Humidity is all around us
The occupants of a building create humidity, mostly by activities like cooking, washing, and using kitchen appliances. Even breathing (for the average human) releases 0.5-1.0 litre of water per day into the atmosphere. Extractor fans in the kitchen or bathroom help remove excess humidity, but the remainder will be carried throughout the house. Our range of super-quiet low-energy Inventer extractor fans and single-room ventilation fans with heat recovery are great tools to provide a healthier indoor air quality and extract excess humidity.
How humid air gets into your loft
There is a correlation between air temperature and the amount of moisture that air can hold. Warmer air carries more moisture. Since warm air rises and takes its humidity with it, moisture vapour from the living space will eventually end up diffusing through the top floor ceiling into the loft. Diffusion is the process where water vapour passes through the paint, plaster and plasterboard of the ceiling directly into the loft.
This humid air might also enter the loft space via draughts around poorly fitting loft hatches; light fittings or cracks in the ceiling plaster; or anyplace where there is a hole in the ceiling. This highlights the importance of improving airtightness of the ceiling. It is not only to prevent heat loss but also to manage condensation risk.
Cold Ventilated Lofts
Everyone's loft, in the UK or Ireland, may be slightly different but in this article we will look at how to improve a cold ventilated loft; which is a type most commonly found in older buildings.
In a cold ventilated loft space (see Fig. 2), warm humid air rises from the living space below and unintentionally leaks through the ceiling into the loft space above through draughts and also by diffusion. As it is a ventilated space, the air movement safely removes the humid air.

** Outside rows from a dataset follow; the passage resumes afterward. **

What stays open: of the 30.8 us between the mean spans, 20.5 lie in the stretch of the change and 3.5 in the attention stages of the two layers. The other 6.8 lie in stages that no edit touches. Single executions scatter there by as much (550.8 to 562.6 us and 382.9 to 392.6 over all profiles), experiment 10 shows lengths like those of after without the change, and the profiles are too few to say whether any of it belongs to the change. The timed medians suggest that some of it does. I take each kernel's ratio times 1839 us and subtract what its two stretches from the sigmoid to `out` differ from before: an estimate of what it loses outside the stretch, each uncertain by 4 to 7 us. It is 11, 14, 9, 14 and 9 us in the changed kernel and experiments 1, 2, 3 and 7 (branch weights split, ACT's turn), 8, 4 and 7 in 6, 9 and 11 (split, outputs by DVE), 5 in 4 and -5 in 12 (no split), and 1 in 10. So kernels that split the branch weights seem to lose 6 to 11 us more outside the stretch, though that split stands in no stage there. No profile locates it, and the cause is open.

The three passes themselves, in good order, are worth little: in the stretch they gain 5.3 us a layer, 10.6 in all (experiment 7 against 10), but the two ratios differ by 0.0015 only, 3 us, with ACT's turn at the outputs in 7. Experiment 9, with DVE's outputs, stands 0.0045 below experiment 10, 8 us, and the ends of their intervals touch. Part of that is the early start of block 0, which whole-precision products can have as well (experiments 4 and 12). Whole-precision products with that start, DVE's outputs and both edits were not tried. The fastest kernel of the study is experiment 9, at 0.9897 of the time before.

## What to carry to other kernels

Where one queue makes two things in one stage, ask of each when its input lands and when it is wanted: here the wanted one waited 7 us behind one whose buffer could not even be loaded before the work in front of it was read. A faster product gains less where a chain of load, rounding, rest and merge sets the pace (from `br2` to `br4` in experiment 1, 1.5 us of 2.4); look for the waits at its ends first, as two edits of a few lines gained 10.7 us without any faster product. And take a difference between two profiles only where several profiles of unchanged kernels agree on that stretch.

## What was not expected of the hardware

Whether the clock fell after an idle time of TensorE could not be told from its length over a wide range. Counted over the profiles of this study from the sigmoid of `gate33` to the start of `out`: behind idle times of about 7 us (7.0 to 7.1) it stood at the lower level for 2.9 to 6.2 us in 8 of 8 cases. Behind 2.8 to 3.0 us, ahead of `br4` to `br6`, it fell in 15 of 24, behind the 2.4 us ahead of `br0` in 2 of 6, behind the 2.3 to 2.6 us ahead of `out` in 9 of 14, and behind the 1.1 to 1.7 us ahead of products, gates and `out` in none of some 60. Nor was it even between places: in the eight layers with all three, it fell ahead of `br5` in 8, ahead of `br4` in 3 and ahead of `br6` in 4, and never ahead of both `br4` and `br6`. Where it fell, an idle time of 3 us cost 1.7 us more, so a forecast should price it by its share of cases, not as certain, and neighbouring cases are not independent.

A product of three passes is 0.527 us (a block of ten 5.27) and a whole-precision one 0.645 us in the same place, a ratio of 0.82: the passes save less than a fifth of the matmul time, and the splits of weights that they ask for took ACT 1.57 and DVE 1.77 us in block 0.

Fig. 2 shows warm humid air rising through the ceiling into the cold loft space above (1). It is important to remove water vapour in the loft to prevent it condensing on cold surfaces like bitumen roofing felts (2) or roof timbers (3) - imagine how a mirror steams up in the bathroom – the roofing felt and timber is the mirror.
A very common feature of ventilated loft spaces is that they have a black bitumen sheet or roof underlay located underneath the tile battens (2). This is the black sheet that you can see between the rafters when you are in the loft. Although very good at keeping out the wind and rain, this also has a very high vapour resistance, which essentially means that water vapour is prevented from passing through it.
This is where that all important ventilation comes in to play. It is important that external (outside) air can freely enter, circulate and exit the loft space. This happens mostly via the ventilation gaps at the eaves (4), but also less commonly via ridge tile vents (5) at the top or airbricks. A well-ventilated cold roof space ensures condensation risks are kept to a minimum.
Building regulations and guidance (BS 5250: 2021 Management of moisture in buildings - Code of practice) recommend the ventilation gap is at least 25mm deep at the eaves and if the roof slope is 35° or less and not wider than 10m eaves-to-eaves, vents on opposite sides should be used.
The optimum size and location of vents should be determined by the size and shape of the loft; large and/or complex roofs might need vents both at high and low levels. Building regulations and guidance (BS 5250: 2021 Management of moisture in buildings - Code of practice) recommend the ventilation gap should be at least 25mm wide to avoid creating pockets of stagnant air. For simple domestic roofs up to 35° and less than 10m from eaves-to-eaves, the 25mm gap should run continuously on two opposite sides. This is typically at the eaves but can be on facing gables. The ventilation gap is simply created by not installing the insulation right up to the tiles or roofing membrane.
If your roof is a complex shape, steeper than 35° or longer than 10m, further information regarding the recommended vent areas for all shapes/sizes of roof and underlay type are provided in BS 5250.
To safely insulate a cold ventilated loft, the loft insulation is installed between (and above) the ceiling joists that make up the loft floor. The insulation stops at the underside of the rafters (see Fig. 3) to maintain the ventilation gap between the insulation and the roof felt. The gap enables external air to easily enter and exit the loft space to remove any moist air before it can condense.

Different approaches
With a cold ventilated loft (Fig. 2), the focus will be on increasing the insulation, maintaining good ventilation and eliminating unwanted draughts across the loft floor area.
Remember, when we are talking about eliminating unwanted draughts, there are two important reasons for this. The first is to prevent heat escaping from the living space below; the second is to reduce the condensation risk caused by warm moist air entering the loft space. The different techniques to prevent draughts and improve the level of airtightness will be explained soon (read on…).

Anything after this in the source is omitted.